Il est neuf heures lorsque je vois une DS stopper devant le 64. Gare aux taches ! J’essuie la buée du pare-brise et je fais fonctionner mes lotos. Un petit vieux en descend, suivi d’une jeune femme. Le petit vieux n’est pas exactement un petit vieux. Ça doit être même un grand vieux lorsqu’il est entièrement développé ; mais il est voûté comme la galerie d’un cloître, ce qui réduit considérablement sa taille. Quant à la poulette qui l’escorte, je comprends tout de suite que c’est Héléna.

Alors là, je tique, d’abord parce qu’elle est belle à vous couper la respiration, ensuite parce que je me demande comment il se fait qu’elle ne soit pas dans la maison comme je pouvais le supposer, puisque les deux mouches faisaient le pied de grue dans la rue…

Peut-être l’avaient-ils perdue, après tout ?

Je suppose que le vieux biscornu c’est le prof. Elle est aux petits soins pour sa pomme Elle le soutient pour l’aider à gravir le perron. Une vraie infirmière gâteau !

Ils disparaissent à l’intérieur de la cambuse, mais mon petit doigt me dit qu’elle ne va pas tarder à réapparaître because c’est elle qui tenait le volant et qu’elle n’a pas arrêté le moteur.

En effet, la revoici. Avec la légèreté d’une gazelle elle dégringole l’escalier, ce qui fait danser sa poitrine. Elle porte un manteau gris-vert non boutonné, et, par-dessous, une jupe noire et un pull jaune. Ce pull c’est un frangin ! Il lui moule les roberts à ta perfection. Il y a du trèfle au balcon, je vous le jure ! Ils sont deux et ils occupent leur strapontin… Mazette, elle a des vaniteux qui appellent la main-d’œuvre étrangère !

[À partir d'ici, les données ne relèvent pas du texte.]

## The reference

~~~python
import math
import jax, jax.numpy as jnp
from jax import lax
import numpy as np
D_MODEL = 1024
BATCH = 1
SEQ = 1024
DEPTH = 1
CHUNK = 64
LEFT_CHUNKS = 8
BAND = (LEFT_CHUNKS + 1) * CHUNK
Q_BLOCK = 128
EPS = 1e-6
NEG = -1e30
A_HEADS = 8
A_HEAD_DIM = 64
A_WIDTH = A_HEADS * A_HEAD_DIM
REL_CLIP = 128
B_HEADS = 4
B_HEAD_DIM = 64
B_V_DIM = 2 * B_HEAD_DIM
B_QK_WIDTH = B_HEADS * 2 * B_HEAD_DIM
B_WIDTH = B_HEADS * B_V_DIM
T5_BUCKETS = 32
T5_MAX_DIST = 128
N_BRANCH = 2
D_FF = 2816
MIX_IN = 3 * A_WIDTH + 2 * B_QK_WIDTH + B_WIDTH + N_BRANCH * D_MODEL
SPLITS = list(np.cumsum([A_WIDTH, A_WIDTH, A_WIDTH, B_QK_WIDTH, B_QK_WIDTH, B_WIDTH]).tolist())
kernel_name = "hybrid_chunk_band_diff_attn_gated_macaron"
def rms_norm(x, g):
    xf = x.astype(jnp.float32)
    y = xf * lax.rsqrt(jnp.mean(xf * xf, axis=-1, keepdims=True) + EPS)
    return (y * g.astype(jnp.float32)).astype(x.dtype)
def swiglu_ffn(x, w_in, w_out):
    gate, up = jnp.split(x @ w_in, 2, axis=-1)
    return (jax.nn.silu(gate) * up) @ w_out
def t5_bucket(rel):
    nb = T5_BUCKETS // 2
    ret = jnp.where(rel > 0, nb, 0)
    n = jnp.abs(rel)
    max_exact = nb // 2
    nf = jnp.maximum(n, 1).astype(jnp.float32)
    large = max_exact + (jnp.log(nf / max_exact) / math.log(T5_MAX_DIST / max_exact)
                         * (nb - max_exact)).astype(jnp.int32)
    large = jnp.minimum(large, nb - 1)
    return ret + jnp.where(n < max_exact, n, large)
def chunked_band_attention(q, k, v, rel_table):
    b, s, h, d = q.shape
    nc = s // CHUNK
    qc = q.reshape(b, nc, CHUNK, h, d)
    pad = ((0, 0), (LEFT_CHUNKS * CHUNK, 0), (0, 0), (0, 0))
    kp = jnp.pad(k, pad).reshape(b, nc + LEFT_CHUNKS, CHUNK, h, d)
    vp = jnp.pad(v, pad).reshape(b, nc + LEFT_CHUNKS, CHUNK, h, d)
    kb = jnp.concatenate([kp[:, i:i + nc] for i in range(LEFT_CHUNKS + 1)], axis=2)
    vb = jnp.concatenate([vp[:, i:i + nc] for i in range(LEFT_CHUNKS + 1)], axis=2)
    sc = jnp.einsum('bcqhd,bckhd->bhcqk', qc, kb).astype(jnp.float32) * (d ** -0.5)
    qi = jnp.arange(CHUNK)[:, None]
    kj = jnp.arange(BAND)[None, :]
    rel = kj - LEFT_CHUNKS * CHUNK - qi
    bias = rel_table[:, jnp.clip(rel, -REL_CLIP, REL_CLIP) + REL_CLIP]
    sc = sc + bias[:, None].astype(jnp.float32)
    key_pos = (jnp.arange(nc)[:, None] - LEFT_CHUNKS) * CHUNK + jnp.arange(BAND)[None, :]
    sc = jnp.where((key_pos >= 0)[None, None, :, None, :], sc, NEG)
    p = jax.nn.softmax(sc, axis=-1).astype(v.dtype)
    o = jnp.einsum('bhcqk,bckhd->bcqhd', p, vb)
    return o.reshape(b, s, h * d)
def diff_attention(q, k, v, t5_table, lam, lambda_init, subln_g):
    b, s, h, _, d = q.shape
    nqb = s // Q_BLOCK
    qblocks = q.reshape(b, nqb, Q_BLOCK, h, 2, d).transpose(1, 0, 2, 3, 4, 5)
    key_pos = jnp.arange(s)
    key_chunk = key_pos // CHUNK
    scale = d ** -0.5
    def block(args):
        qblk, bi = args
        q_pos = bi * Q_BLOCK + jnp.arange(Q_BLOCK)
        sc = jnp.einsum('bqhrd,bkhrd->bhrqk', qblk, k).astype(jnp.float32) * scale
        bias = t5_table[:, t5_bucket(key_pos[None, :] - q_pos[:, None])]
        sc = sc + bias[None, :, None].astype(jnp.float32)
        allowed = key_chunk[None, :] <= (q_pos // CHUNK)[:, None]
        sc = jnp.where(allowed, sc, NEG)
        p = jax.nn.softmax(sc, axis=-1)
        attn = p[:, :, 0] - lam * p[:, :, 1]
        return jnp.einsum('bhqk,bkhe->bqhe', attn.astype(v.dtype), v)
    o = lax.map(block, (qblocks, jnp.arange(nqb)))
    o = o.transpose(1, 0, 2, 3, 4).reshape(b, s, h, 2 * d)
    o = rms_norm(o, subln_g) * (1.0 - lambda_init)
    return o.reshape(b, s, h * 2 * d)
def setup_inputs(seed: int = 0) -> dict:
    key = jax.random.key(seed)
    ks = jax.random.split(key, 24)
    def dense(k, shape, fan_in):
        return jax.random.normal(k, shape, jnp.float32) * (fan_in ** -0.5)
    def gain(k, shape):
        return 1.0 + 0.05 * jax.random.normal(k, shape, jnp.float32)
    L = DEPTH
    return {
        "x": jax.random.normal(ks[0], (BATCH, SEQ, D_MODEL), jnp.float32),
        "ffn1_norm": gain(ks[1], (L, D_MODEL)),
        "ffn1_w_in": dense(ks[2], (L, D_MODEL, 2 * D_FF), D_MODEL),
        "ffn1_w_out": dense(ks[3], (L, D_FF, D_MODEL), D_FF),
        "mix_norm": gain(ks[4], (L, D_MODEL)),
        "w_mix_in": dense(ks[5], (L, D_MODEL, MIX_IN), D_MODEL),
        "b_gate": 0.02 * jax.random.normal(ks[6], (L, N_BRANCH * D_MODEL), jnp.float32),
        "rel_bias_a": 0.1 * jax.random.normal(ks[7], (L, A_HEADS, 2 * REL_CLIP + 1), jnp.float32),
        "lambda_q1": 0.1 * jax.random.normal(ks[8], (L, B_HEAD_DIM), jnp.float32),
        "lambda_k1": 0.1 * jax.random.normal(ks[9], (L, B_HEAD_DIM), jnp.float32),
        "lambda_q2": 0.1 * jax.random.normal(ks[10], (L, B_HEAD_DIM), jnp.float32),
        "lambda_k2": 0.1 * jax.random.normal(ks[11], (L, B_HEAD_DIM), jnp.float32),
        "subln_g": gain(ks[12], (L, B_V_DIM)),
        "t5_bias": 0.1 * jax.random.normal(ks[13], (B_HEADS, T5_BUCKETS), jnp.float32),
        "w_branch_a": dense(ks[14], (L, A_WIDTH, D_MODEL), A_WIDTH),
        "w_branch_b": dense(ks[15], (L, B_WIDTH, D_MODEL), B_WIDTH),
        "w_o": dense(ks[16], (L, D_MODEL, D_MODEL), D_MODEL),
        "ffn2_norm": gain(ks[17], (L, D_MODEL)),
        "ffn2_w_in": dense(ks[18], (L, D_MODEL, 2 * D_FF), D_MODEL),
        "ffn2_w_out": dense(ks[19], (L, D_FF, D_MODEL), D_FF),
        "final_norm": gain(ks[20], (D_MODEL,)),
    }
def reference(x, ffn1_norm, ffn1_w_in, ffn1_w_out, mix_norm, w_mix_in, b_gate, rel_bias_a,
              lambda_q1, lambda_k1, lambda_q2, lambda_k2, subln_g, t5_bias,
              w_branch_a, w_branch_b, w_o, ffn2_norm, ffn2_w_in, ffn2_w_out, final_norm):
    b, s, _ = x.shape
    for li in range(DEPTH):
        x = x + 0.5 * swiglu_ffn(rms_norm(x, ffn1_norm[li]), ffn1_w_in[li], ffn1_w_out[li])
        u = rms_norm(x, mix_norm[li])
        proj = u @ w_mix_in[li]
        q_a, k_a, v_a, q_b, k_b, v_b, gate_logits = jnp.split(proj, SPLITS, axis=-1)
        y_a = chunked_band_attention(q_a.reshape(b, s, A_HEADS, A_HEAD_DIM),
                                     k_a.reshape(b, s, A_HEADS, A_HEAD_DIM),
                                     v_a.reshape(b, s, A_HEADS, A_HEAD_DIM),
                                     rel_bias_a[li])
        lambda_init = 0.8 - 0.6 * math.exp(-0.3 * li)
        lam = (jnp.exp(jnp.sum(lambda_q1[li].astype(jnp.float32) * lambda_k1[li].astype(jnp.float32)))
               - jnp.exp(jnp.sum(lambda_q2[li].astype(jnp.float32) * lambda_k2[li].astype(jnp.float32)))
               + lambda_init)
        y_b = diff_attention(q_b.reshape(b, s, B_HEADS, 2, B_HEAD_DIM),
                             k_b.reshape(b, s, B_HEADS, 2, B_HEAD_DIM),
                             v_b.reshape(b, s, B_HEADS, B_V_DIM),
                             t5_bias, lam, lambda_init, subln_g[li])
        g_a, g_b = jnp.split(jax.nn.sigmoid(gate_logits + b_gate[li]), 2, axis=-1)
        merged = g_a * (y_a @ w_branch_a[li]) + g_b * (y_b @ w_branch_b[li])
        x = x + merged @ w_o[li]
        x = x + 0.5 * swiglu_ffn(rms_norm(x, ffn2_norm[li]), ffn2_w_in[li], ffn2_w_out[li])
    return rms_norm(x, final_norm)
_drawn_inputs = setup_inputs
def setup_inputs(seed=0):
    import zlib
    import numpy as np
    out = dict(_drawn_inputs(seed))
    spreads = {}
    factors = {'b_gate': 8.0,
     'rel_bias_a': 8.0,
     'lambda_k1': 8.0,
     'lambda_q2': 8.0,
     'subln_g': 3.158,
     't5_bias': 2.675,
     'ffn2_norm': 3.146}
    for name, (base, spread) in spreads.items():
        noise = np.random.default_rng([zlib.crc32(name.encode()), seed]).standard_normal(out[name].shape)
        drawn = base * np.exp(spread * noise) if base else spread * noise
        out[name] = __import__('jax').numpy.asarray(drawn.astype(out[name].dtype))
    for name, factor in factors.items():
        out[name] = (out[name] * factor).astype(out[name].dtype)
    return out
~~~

La v’là dans son carrosse. Elle décarre en trombe. Le hic c’est que sa monture se trisse dans le sens contraire à celui de la mienne, si bien qu’avant de me lancer sur ses roues je dois exécuter une manœuvre de grand style. Je parviens au bout de la rue en me demandant si je vais encore la voir. Tout va bien. Elle se trouve stoppée par un feu rouge à un croisement et je m’annonce dans sa zone de désintégration. Nous repartons ensemble. Elle tourne du côté du bois et franchit la grille.

Ça commence mal. À ces heures, la circulation est presque nulle dans le bois de Boulogne. Je risque de me faire repérer et c’est une chose que je tiens à éviter à tout prix. Heureusement pour moi, ce coin de Paris m’est familier, car c’est là que je viens faire mes levages les jours d’inaction.

Pour lui donner le change, j’emprunte des allées de traverse, ce qui me permet de la précéder. Précéder, c’est le meilleur moyen de suivre, cela semble paradoxal, mais la formule est garantie sur facture.

On quitte le bois par l’avenue Foch et on remonte sur l’Étoile. Héléna décrit un demi-cercle autour de l’Arc de Triomphe et prend l’avenue Wagram. Elle s’arrête aux Ternes, range sa DS et entre dans un grand restaurant. Je l’imite. La porte commandant l’accès est une porte-tambour. Juste comme je viens de m’engager dans le tambour, cette p… de lourde se bloque. Elle se bloque parce que quelqu’un, à l’intérieur, a glissé son pied là où il ne faut pas. Ce quelqu’un c’est un mec jeune, aux cheveux bouclés. Il porte un par-dessus marron et un cache-col jaune. Il a les yeux obliques, terriblement enfoncés, ce qui lui donne un regard d’aveugle. Il me bigle en rigolant.